「20年限りで契約終了になっちゃったわね、ロペス」
ややしんみりとした口調の結乃。
「最後までベイスターズに居て欲しかったけれど・・・」
理衣の口調も寂しげである。
「その話はもうしたからね、シーズンの成績よ!」
#2 ロペス
出場試合 : 81
打数 : 293
打率 :.246
安打数 : 72
HR : 12
打点 : 42
盗塁 : 0
「今季は調子も崩して2軍も長くいたから、出場試合数も少なくなっちゃったわね」
「ちょっと寂しい数字だよね」
「点数的には45点くらいで・・・・」
「HRや打点はこの倍近い数字を出してもおかしくないもんね」
「それでも1軍にあがってきてからは結構打って、なんだかんだHRも12本打ったのよね」
「まだまだパワーも健在だよね!」
確かに衰えはあるのだろう。
打率は2割5分は仕方ないとして、長打、打点を稼ぎたいところで、チームが望むほどにの数字には到達できないということか。
「というか、ソト、オースティンの数字の方が大きいからでしょうね」
「そこと比べちゃうとね」
「ファースト不在のチームなら、まだまだスタメンでいける力はあるはずよ」
「やっぱり、チームの状況、求めるところの違い、だよね」
と、これは戦力に関する話。
「でも、やっぱり、ここぞというところで打つ魅力は今季も健在だったわよね」
「9回、2アウトから同点ホームランとか打てるの、チャモさんだけだよね!」
「ロペスなら、もしかしたら、って思うもんね」
あの、カープ戦の3戦連発サヨナラ以降、ロペスにそういうイメージがついた。
それは、今シーズンでも見せてくれた。
「でもトータルで見ると、走力とか、そういうところもね」
「守備はまだまだいけるはずだけど、それを加味しても、ってことかー」
「内野の魔送球を捕球してアウトにしてくれるのは大きいんだけどね」
「来シーズンはロペス選手がいないことを前提にしないといけないからね!」
それでも、日本人選手扱いとなり、日米通算2000安打、日米それぞれで1000安打と、輝かしい結果を達成した。
他の外国人選手の面倒を見て、日本人選手のフォローや叱咤もして、本当に頼れる兄貴分だった。

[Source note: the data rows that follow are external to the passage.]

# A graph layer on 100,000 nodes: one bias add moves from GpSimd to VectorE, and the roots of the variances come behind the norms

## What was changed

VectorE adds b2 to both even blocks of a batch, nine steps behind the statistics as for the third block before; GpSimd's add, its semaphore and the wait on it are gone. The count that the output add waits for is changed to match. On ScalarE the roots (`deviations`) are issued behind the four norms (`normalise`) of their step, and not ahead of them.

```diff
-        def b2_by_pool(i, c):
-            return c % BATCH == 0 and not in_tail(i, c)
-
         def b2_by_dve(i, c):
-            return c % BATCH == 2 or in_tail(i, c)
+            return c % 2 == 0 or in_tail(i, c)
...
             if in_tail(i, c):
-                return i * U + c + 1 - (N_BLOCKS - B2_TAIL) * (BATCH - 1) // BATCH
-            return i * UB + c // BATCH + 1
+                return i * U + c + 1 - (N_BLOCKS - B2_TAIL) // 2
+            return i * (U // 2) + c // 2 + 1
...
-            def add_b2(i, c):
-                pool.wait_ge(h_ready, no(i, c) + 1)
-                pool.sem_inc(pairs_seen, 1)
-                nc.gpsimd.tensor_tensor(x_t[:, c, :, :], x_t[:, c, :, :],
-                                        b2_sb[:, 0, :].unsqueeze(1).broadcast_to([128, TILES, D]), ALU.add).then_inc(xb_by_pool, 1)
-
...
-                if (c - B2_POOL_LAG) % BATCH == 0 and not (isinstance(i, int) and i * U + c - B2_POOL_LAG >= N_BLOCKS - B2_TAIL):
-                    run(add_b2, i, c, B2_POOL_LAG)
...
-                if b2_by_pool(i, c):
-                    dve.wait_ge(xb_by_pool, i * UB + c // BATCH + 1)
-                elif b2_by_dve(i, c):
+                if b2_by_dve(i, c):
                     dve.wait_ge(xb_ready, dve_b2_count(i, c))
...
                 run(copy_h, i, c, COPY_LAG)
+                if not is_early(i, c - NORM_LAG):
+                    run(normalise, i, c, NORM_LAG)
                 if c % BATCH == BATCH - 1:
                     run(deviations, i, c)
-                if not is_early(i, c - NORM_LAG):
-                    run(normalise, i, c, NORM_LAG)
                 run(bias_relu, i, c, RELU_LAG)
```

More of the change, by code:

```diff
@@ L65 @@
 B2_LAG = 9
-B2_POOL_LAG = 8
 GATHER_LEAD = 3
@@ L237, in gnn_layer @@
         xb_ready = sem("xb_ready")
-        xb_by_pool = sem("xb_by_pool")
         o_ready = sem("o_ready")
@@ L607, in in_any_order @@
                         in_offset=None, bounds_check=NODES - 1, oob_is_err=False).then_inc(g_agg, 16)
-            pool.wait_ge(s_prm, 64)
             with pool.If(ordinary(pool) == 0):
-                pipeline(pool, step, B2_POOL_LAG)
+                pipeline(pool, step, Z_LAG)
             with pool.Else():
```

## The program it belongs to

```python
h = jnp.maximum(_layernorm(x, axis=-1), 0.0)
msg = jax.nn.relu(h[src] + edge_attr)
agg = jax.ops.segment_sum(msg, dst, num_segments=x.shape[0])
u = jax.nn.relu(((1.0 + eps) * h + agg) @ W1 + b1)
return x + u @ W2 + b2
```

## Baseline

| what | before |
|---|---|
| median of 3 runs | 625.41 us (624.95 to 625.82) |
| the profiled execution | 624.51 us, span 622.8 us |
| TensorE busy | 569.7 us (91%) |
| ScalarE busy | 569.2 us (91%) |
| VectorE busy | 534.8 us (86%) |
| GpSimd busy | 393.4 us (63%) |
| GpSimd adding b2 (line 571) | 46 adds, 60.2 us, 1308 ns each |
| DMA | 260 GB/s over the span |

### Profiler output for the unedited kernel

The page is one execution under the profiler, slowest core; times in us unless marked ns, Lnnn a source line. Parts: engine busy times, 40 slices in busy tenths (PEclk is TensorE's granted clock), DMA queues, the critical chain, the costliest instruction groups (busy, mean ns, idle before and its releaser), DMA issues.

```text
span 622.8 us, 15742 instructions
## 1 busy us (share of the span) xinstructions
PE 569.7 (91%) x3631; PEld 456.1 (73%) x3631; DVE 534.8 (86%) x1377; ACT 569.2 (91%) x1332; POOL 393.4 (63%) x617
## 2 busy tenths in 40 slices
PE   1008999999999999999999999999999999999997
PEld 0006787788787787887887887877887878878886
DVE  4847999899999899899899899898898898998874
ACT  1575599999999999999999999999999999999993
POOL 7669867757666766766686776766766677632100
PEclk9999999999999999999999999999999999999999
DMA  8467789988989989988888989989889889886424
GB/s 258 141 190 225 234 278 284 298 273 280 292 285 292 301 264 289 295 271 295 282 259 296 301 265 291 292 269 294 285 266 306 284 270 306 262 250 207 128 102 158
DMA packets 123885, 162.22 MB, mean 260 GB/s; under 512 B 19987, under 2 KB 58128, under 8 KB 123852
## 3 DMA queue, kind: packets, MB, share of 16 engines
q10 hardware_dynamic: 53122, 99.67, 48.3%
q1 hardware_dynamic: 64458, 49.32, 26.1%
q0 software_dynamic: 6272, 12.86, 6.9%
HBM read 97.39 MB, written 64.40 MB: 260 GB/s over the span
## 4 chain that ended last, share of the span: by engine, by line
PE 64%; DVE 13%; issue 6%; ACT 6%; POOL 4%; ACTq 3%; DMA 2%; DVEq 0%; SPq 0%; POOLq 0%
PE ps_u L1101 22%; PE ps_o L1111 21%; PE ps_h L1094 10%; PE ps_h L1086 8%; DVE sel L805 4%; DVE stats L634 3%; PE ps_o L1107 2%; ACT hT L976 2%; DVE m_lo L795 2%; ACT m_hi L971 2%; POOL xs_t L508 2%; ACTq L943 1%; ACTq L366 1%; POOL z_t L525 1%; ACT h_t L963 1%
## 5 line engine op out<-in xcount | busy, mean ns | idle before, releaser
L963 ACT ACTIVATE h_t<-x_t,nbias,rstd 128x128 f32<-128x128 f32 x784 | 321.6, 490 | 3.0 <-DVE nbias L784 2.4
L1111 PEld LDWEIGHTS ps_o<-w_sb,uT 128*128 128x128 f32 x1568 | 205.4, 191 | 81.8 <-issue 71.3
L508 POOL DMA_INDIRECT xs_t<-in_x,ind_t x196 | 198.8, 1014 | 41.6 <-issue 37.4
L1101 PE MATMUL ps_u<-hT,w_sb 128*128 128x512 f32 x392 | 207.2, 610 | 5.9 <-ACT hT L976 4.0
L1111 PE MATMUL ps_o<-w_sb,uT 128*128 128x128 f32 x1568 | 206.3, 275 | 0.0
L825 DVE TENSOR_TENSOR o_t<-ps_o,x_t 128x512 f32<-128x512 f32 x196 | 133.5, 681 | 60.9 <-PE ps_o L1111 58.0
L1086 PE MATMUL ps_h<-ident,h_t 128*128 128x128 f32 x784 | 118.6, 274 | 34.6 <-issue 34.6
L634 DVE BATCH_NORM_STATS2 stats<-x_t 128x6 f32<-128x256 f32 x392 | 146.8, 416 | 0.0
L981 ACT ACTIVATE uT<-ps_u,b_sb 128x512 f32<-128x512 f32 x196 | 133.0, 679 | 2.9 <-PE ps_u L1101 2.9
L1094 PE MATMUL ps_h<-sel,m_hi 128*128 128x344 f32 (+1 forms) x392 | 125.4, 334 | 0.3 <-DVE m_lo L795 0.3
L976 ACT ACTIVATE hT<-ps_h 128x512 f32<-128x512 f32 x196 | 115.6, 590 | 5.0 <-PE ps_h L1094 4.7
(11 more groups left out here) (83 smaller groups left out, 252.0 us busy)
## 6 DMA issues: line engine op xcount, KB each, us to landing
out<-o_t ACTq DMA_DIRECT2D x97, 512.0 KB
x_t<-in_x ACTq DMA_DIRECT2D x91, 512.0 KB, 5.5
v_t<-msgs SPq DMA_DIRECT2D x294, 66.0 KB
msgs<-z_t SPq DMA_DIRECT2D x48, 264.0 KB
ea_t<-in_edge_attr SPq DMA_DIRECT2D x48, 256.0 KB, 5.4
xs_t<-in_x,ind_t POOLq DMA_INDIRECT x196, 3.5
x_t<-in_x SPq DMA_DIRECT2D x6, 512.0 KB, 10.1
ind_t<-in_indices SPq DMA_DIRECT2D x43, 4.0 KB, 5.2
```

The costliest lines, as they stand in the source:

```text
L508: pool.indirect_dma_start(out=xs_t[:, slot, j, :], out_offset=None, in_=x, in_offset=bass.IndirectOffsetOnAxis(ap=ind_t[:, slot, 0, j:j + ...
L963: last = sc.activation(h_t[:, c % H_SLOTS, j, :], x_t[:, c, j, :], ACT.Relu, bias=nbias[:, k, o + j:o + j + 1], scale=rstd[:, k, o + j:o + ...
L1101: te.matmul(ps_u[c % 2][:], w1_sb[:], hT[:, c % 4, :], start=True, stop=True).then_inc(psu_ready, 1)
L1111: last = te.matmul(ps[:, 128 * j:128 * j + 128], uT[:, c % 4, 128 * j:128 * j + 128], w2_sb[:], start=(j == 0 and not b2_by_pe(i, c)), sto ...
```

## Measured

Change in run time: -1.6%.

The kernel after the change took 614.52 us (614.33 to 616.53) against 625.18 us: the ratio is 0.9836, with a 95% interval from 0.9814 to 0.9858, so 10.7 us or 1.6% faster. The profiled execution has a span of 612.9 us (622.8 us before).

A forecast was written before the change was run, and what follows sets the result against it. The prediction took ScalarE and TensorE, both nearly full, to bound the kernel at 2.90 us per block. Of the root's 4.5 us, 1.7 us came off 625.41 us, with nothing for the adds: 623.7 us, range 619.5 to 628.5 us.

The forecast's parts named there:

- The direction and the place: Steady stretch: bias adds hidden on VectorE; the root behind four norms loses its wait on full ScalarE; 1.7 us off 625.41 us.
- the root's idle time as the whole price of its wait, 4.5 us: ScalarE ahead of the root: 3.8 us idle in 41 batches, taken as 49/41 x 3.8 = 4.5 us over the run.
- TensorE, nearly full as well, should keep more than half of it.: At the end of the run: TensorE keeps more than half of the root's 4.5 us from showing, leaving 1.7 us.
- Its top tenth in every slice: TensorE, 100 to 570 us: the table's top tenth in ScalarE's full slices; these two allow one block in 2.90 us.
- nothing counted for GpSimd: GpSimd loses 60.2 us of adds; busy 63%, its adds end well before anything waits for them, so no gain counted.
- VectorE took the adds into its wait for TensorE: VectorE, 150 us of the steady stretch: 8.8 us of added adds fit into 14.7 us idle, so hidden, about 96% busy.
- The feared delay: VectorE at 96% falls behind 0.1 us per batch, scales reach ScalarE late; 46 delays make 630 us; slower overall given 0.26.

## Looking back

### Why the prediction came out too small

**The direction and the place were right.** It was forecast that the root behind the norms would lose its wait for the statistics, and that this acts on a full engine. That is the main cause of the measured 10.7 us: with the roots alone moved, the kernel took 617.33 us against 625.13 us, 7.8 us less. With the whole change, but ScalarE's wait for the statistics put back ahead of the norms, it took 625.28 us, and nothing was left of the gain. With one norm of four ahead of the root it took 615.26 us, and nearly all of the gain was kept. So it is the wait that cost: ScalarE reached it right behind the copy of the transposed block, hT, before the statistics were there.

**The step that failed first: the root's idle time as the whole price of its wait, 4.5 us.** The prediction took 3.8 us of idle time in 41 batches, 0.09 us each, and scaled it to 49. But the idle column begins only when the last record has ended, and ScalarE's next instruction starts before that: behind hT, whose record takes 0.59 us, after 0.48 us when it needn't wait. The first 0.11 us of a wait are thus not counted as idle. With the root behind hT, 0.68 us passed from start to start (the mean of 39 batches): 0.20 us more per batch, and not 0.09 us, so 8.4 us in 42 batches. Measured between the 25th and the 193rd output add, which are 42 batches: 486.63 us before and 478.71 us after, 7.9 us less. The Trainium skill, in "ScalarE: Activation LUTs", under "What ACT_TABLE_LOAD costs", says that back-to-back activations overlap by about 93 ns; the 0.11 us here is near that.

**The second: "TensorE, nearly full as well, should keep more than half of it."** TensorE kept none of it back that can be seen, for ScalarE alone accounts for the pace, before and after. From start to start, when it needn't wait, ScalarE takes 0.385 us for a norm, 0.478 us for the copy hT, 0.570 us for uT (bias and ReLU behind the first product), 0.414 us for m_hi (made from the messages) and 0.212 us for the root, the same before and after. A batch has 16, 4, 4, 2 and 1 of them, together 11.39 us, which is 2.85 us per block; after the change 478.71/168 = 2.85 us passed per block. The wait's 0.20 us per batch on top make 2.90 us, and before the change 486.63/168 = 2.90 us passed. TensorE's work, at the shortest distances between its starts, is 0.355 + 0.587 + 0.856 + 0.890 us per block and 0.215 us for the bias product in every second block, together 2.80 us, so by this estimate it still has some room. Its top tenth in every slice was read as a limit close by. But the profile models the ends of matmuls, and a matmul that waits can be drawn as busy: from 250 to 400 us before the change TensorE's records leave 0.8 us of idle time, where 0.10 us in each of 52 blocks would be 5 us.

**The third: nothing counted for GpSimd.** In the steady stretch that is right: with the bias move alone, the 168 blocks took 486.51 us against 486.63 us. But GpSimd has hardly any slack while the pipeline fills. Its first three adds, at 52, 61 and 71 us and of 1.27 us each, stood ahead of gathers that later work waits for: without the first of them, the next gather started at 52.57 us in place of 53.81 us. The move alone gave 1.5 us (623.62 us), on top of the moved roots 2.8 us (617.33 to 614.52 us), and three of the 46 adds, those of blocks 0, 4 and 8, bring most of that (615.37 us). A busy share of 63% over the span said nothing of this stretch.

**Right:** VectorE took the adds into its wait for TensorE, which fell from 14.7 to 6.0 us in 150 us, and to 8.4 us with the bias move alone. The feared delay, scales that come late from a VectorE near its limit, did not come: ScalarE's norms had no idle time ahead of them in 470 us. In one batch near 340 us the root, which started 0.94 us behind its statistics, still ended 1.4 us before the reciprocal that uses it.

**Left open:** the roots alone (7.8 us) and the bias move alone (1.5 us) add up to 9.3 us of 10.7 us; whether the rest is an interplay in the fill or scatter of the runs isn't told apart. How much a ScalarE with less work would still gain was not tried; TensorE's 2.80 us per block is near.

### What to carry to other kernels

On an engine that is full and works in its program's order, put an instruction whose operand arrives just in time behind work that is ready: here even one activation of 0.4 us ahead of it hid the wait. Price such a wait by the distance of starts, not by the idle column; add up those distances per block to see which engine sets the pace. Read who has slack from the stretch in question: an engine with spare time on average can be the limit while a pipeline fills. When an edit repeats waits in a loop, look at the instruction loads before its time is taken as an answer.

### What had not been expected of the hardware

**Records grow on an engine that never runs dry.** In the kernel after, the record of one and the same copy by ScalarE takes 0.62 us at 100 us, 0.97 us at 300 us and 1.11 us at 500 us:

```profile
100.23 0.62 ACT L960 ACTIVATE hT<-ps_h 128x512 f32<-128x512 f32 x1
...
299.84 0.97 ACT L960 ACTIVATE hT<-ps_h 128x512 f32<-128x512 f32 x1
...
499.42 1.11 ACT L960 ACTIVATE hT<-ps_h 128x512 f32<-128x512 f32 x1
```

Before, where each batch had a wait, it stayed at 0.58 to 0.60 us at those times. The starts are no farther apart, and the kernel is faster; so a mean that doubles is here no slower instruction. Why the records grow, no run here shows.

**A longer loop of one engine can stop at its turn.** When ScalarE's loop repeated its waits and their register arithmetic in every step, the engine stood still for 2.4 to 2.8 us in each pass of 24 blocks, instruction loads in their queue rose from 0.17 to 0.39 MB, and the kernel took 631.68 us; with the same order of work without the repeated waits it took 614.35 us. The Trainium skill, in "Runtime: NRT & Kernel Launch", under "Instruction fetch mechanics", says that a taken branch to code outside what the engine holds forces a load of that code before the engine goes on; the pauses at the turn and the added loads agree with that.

その兄貴から、兄貴離れをしなければならない時期が来たと思おう。
「ロペスがいなくなったからチームがばらばらになったとか言われないようにしないとね」
「そしてロペス選手は新たな場所で絶対に活躍してください!」
「願わくば、いずれベイスターズに何らかの形で戻って来てくれると嬉しいわね」
「それは嬉しいね!」
それはどうなるか分からないけれど。
ロペスがいたことは本当に大きかった。
だから、いつでも待っているように、球団はお願いしたい。